An elephant on the road to Rustenburg impeded the United States progress towards training last night and the side's coach Bob Bradley later acknowledged that getting past England this evening was dependent on halting the bull of a striker called Wayne Rooney.
Asked if silencing the England No 10 was the key to progress in the Royal Bafokeng Stadium, Bradley replied: "I would agree with that. He's such an important player in their team and he comes here off a super season. Our ability to keep track of him and make life hard for him is a key part of us making sure we can win."
But Bradley's side do not fear England pulling up trees any more than they did that elephant they encountered eating one, inside the wild game reserve where their hotel is located. Bradley, who has announced that the Hull City striker Jozy Altidore will lead his attack, told an American radio network yesterday that he expected to beat England and last night made it clear that this was no slip of the tongue. "I was asked the question: 'Do I expect to win' and I said: 'Yes because the work we've put in, and what we believe in with our team, we step on to the field believing we can win.' It's said with no disrespect to our opponent. It will take a strong, strong effort on our part, but the preparation has been good and the feeling is the players are ready to go. We're stepping on to the field with the idea to win."
Victory over Fabio Capello's side would not be the surprise it was when the US beat Walter Winterbottom's men 1-0 in the Brazil 1950 finals, or Graham Taylor's in 1993, Bradley insisted. While England were remembering the 1950 game – goalkeeper Bert Williams has been awarded the MBE – Bradley was moving on. "[Winning] wouldn't be a surprise like some of the victories in the past. We've earned more and more respect. We prepare for every team properly, and we have a great amount of respect for England. But, on the inside, we feel good about the way we've grown as a team and we've been looking forward to this opportunity since the draw."

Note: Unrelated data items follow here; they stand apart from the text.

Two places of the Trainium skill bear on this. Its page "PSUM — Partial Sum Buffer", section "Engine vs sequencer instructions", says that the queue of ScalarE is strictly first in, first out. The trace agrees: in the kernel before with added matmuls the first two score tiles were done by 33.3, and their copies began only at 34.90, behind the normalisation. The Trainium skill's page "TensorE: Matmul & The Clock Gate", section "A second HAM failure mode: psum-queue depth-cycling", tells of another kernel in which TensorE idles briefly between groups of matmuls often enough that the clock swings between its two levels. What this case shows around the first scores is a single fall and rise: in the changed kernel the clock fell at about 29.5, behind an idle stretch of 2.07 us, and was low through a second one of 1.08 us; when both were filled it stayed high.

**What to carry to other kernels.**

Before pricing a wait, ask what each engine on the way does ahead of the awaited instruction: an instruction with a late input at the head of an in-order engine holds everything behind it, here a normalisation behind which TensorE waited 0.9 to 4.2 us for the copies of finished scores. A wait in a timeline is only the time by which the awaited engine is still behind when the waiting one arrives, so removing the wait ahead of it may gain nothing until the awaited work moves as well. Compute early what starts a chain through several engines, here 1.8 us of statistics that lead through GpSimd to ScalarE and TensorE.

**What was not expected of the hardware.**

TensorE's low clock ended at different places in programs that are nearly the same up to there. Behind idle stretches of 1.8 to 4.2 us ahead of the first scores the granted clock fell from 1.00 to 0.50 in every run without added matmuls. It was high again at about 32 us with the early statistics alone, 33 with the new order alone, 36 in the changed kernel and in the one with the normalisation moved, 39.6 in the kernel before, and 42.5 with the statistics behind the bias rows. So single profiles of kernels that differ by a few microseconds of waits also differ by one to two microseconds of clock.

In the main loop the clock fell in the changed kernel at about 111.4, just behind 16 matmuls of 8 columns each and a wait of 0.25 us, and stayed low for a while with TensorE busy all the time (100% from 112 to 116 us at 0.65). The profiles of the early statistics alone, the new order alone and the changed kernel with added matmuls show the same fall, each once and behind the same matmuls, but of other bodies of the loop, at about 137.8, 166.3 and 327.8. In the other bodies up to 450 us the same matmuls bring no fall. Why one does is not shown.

There was bemusement among some US writers that Capello did not acknowledge specific threats in the opposition more fully and captain Carlos Bocanegra laughed off one of the British headlines which suggested an English complacency. "You just have to laugh at those papers sometimes... We don't look too much into that," he said.

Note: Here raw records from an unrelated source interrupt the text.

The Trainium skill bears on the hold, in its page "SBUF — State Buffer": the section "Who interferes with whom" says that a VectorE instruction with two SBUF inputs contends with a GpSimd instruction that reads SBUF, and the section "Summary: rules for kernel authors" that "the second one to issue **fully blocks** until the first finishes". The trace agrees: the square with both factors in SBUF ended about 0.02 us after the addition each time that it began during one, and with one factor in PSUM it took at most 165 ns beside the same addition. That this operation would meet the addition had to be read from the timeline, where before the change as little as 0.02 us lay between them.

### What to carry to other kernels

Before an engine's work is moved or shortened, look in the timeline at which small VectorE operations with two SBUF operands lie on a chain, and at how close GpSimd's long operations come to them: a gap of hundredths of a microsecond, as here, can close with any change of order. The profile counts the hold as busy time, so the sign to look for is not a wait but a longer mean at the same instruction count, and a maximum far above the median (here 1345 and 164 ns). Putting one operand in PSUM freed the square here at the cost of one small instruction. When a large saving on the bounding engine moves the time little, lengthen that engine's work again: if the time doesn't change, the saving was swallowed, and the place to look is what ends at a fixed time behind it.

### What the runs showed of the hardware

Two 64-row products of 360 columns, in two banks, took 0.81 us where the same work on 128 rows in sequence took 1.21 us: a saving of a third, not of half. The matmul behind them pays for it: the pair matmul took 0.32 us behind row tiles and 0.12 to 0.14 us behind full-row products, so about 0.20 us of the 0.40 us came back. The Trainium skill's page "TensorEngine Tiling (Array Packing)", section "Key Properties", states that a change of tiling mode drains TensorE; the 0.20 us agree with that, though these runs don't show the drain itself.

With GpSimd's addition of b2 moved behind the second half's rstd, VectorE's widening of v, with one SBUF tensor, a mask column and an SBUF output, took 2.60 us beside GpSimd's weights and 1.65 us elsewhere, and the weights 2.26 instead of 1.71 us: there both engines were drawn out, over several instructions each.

There was certainly a calm dignity last night about Bradley – opening his press conference impressively, with condolences for Nelson Mandela – which contrasted with the tension displayed both by Rooney and Capello in the past six days. The US inner calm has been helped by reliving the routines of last year; staying in the same hotel and making the same journey to Rustenburg tonight that they took to play and beat Egypt 3-0 en route to the Confederations Cup final. "We stayed at the same hotel last time," Bocanegra recalled. "It's familiar coming back here. I remember Clint [Dempsey's] goal at the far post. We were joking a bit about that. It's always nice to come back to a place where you have good memories."
In a US interview yesterday, Landon Donovan characterised his press conferences with British writers as a minefield, with the incendiary devices being questions aimed at luring him into controversy. "They are all trying to get you to say something and try to provoke you in some way. It is pretty interesting for a lot of our guys that haven't dealt with that before," he said of a phenomenon he described as "tabloidism". But Donovan's far more significant battle, if he starts on the right tonight, will be with Ashley Cole, whom he will encounter for the first time since his challenge broke the Chelsea left-back's right ankle at Stamford Bridge in February.

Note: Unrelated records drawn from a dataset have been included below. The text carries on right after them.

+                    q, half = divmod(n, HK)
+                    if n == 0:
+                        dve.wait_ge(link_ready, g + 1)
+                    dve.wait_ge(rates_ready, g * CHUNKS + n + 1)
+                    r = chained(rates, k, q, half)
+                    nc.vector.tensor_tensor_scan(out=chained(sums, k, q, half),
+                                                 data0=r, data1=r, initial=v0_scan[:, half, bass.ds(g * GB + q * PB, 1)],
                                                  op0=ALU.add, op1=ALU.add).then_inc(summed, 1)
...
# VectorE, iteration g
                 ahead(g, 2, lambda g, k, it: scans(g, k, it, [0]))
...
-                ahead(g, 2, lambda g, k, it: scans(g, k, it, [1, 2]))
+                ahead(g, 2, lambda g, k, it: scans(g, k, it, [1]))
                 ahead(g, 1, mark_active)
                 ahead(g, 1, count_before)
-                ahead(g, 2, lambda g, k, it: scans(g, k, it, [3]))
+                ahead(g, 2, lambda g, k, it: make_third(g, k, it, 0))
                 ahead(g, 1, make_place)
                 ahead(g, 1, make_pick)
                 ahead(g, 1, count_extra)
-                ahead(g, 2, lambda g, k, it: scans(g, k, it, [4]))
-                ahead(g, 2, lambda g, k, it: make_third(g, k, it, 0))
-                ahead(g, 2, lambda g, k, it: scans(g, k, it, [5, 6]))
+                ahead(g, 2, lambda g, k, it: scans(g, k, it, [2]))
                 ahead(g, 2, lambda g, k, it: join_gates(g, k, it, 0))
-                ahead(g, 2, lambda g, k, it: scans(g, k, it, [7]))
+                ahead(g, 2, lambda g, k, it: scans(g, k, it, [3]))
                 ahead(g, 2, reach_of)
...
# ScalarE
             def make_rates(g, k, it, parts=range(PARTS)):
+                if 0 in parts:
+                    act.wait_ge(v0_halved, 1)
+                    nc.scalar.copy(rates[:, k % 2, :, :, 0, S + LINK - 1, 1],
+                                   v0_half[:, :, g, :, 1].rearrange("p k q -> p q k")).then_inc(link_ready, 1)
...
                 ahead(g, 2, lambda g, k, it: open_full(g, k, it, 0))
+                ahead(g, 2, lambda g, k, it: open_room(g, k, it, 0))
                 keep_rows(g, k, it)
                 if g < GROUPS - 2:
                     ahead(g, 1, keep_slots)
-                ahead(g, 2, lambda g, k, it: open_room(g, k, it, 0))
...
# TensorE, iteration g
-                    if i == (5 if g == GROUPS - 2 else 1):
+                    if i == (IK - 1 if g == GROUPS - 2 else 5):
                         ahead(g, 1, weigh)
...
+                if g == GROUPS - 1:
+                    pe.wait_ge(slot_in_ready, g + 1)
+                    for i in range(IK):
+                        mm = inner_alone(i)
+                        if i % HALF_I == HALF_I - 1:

Donovan's compatriot Charlie Davies, the striker who was left out of Bradley's squad, got to know Cole after the injury, when the two were recuperating at the same time at a clinic in Capbreton, in France, where Cole told him that one of his prime motivations in getting back to full fitness in time for the World Cup was the chance to face Donovan again, in Rustenburg. "Not only does he want to get back because it's the World Cup, but especially because Landon was the one who broke his ankle," said Davies.
Rooney is the prime concern, though. A sign near the US hotel reads: "Elephants come close to our fence. Please keep a distance of 30 metres." The same rules cannot apply to the England strikers.
The Enemy Within: Rival fans around britain give their views
Donald Maynard, 47, US embassy worker in London, originally from Virginia
I'm looking at two attacking players, Clint Dempsey and Landon Donovan to be the stand-out players for the USA tonight. It's difficult to pick out a weak link in either side but I'll go for England's Ledley King. He isn't usually a first-choice player and he should be kept busy by our players; I'm hoping to see lots of attacking play and overlapping runs, putting a lot of pressure on him, so he could be forced into making a mistake and we could then capitalise on it.
I think it's going to be a really tight game: both sides are strong but I feel we can edge the game. I'll say we'll win it 2-1, hopefully Dempsey or Donovan can get themselves on the score sheet.
I'm really excited; I can't wait for it to start. It's easy to get caught up in the euphoria and the atmosphere, especially with all the flags and the noise, you just can't help it. I heard a little story that will add a bit extra to the match, not that it needs it. A British ambassador and an American ambassador from Washington have wagered a steak dinner on the outcome of the game so it will be interesting to see what happens with that!